**What needs to be done**. Retype, word for word, every line of the records below starting at the one that contains "L3_xattn_wo_kernel: float32 [256, 256]" and ending at the one that contains "h0 = jax.random.normal(ks[15], (B, C), jnp.float32)"; include both of those lines and nothing more.

[Opening Input for this task section]

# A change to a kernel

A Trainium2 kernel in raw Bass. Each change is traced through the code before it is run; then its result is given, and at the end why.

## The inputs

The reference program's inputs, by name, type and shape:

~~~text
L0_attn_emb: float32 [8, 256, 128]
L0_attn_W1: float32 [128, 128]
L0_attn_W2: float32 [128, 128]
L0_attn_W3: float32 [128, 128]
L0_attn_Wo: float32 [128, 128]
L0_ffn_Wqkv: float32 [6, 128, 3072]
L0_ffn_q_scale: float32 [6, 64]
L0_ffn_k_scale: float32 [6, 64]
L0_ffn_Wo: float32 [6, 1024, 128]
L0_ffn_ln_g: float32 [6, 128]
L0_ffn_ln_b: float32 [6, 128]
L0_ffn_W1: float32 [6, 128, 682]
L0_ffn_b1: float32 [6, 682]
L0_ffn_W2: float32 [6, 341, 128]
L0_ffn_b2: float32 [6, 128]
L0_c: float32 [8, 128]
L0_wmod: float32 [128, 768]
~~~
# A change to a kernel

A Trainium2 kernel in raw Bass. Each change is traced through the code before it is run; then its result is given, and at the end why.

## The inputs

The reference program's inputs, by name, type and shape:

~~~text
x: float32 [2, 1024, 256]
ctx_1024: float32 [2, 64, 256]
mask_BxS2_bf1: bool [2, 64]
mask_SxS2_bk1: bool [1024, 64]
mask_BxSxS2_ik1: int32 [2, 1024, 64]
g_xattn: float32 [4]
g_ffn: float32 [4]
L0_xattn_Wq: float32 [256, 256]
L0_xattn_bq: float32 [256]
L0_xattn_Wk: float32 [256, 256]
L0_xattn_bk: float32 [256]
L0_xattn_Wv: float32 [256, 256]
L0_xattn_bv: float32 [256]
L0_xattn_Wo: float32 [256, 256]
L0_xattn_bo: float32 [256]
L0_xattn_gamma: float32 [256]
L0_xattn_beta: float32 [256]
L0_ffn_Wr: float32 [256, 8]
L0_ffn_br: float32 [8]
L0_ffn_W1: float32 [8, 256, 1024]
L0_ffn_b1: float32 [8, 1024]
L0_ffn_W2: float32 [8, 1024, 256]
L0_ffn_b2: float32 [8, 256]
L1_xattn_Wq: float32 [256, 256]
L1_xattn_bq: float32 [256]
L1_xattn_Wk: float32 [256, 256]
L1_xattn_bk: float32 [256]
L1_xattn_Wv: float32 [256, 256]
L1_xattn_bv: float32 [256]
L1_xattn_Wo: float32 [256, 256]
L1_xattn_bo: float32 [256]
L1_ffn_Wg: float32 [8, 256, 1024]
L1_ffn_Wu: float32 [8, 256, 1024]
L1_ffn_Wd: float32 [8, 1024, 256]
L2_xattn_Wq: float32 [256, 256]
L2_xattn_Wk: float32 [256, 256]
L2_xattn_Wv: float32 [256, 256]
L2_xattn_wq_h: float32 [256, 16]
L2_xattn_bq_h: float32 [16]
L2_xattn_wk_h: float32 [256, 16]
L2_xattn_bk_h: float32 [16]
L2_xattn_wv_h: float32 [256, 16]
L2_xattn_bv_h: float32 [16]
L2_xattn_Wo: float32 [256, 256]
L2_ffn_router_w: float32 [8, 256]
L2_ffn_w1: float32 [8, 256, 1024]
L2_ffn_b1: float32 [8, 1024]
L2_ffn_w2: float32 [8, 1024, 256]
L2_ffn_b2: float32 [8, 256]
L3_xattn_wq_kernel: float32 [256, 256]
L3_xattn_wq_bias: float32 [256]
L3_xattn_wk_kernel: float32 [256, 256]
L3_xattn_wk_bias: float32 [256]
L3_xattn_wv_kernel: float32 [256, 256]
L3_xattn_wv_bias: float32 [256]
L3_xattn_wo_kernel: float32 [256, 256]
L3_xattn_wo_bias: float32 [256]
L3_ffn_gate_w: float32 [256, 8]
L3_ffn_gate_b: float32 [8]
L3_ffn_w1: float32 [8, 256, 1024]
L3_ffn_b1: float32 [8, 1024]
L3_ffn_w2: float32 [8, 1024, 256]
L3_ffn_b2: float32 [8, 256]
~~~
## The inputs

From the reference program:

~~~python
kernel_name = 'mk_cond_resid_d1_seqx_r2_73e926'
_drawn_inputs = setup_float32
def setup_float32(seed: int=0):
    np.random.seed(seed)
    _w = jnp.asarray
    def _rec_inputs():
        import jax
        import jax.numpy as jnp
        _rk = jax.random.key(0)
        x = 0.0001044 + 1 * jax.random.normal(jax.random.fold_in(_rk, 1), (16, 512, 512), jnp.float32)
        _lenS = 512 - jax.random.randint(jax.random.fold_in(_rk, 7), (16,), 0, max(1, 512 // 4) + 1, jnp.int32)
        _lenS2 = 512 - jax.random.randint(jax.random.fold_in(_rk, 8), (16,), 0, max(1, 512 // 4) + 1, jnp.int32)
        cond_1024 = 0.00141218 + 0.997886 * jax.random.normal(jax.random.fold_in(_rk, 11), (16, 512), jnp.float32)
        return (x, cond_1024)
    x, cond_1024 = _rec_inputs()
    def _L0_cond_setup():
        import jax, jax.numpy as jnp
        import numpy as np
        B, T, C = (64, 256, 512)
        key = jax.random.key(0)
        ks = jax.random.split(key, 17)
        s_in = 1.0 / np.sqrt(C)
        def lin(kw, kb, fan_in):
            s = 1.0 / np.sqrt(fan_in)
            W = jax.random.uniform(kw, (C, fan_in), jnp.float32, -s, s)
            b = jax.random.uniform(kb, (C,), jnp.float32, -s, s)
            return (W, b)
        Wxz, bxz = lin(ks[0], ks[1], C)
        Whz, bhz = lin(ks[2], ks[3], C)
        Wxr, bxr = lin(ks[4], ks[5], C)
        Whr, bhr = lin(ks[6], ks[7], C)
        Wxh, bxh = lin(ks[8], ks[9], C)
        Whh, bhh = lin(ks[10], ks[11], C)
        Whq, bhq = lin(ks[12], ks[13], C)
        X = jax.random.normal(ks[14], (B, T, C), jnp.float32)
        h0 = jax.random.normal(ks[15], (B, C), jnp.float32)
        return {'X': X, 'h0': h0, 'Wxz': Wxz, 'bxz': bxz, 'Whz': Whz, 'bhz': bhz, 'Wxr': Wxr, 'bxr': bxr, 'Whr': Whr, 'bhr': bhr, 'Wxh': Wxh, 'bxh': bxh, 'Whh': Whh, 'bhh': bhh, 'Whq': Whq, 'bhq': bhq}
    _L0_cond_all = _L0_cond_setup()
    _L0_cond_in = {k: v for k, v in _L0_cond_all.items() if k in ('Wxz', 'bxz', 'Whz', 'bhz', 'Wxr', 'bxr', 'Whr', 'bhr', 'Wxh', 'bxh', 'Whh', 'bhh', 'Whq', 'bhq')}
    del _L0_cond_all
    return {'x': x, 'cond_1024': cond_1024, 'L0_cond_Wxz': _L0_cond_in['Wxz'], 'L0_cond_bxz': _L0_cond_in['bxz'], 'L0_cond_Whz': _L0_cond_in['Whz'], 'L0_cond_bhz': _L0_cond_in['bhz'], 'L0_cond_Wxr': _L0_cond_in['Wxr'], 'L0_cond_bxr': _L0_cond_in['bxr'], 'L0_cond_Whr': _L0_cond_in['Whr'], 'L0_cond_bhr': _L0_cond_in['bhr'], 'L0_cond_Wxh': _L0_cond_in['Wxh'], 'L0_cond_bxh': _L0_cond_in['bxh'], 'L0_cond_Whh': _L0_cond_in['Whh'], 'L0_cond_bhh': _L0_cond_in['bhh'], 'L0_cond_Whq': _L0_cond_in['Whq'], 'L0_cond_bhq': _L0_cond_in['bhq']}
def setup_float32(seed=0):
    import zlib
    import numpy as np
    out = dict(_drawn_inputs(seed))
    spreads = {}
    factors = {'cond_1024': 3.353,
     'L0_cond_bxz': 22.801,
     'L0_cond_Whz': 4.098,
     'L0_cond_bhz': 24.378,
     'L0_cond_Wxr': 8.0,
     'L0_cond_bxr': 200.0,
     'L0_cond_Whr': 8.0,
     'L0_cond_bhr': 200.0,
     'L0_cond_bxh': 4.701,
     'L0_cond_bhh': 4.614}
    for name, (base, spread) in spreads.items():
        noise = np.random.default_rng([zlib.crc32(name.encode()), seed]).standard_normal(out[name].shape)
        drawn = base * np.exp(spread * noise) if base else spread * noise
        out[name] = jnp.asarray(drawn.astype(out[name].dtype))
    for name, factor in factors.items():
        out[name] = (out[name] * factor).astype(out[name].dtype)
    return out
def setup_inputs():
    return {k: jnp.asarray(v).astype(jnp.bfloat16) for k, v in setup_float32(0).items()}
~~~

[Closing Input for this task section]

**Solution for this problem**.
L3_xattn_wo_kernel: float32 [256, 256]
L3_xattn_wo_bias: float32 [256]
L3_ffn_gate_w: float32 [256, 8]
L3_ffn_gate_b: float32 [8]
L3_ffn_w1: float32 [8, 256, 1024]
L3_ffn_b1: float32 [8, 1024]
L3_ffn_w2: float32 [8, 1024, 256]
L3_ffn_b2: float32 [8, 256]
~~~
## The inputs

From the reference program:

~~~python
kernel_name = 'mk_cond_resid_d1_seqx_r2_73e926'
_drawn_inputs = setup_float32
def setup_float32(seed: int=0):
    np.random.seed(seed)
    _w = jnp.asarray
    def _rec_inputs():
        import jax
        import jax.numpy as jnp
        _rk = jax.random.key(0)
        x = 0.0001044 + 1 * jax.random.normal(jax.random.fold_in(_rk, 1), (16, 512, 512), jnp.float32)
        _lenS = 512 - jax.random.randint(jax.random.fold_in(_rk, 7), (16,), 0, max(1, 512 // 4) + 1, jnp.int32)
        _lenS2 = 512 - jax.random.randint(jax.random.fold_in(_rk, 8), (16,), 0, max(1, 512 // 4) + 1, jnp.int32)
        cond_1024 = 0.00141218 + 0.997886 * jax.random.normal(jax.random.fold_in(_rk, 11), (16, 512), jnp.float32)
        return (x, cond_1024)
    x, cond_1024 = _rec_inputs()
    def _L0_cond_setup():
        import jax, jax.numpy as jnp
        import numpy as np
        B, T, C = (64, 256, 512)
        key = jax.random.key(0)
        ks = jax.random.split(key, 17)
        s_in = 1.0 / np.sqrt(C)
        def lin(kw, kb, fan_in):
            s = 1.0 / np.sqrt(fan_in)
            W = jax.random.uniform(kw, (C, fan_in), jnp.float32, -s, s)
            b = jax.random.uniform(kb, (C,), jnp.float32, -s, s)
            return (W, b)
        Wxz, bxz = lin(ks[0], ks[1], C)
        Whz, bhz = lin(ks[2], ks[3], C)
        Wxr, bxr = lin(ks[4], ks[5], C)
        Whr, bhr = lin(ks[6], ks[7], C)
        Wxh, bxh = lin(ks[8], ks[9], C)
        Whh, bhh = lin(ks[10], ks[11], C)
        Whq, bhq = lin(ks[12], ks[13], C)
        X = jax.random.normal(ks[14], (B, T, C), jnp.float32)
        h0 = jax.random.normal(ks[15], (B, C), jnp.float32)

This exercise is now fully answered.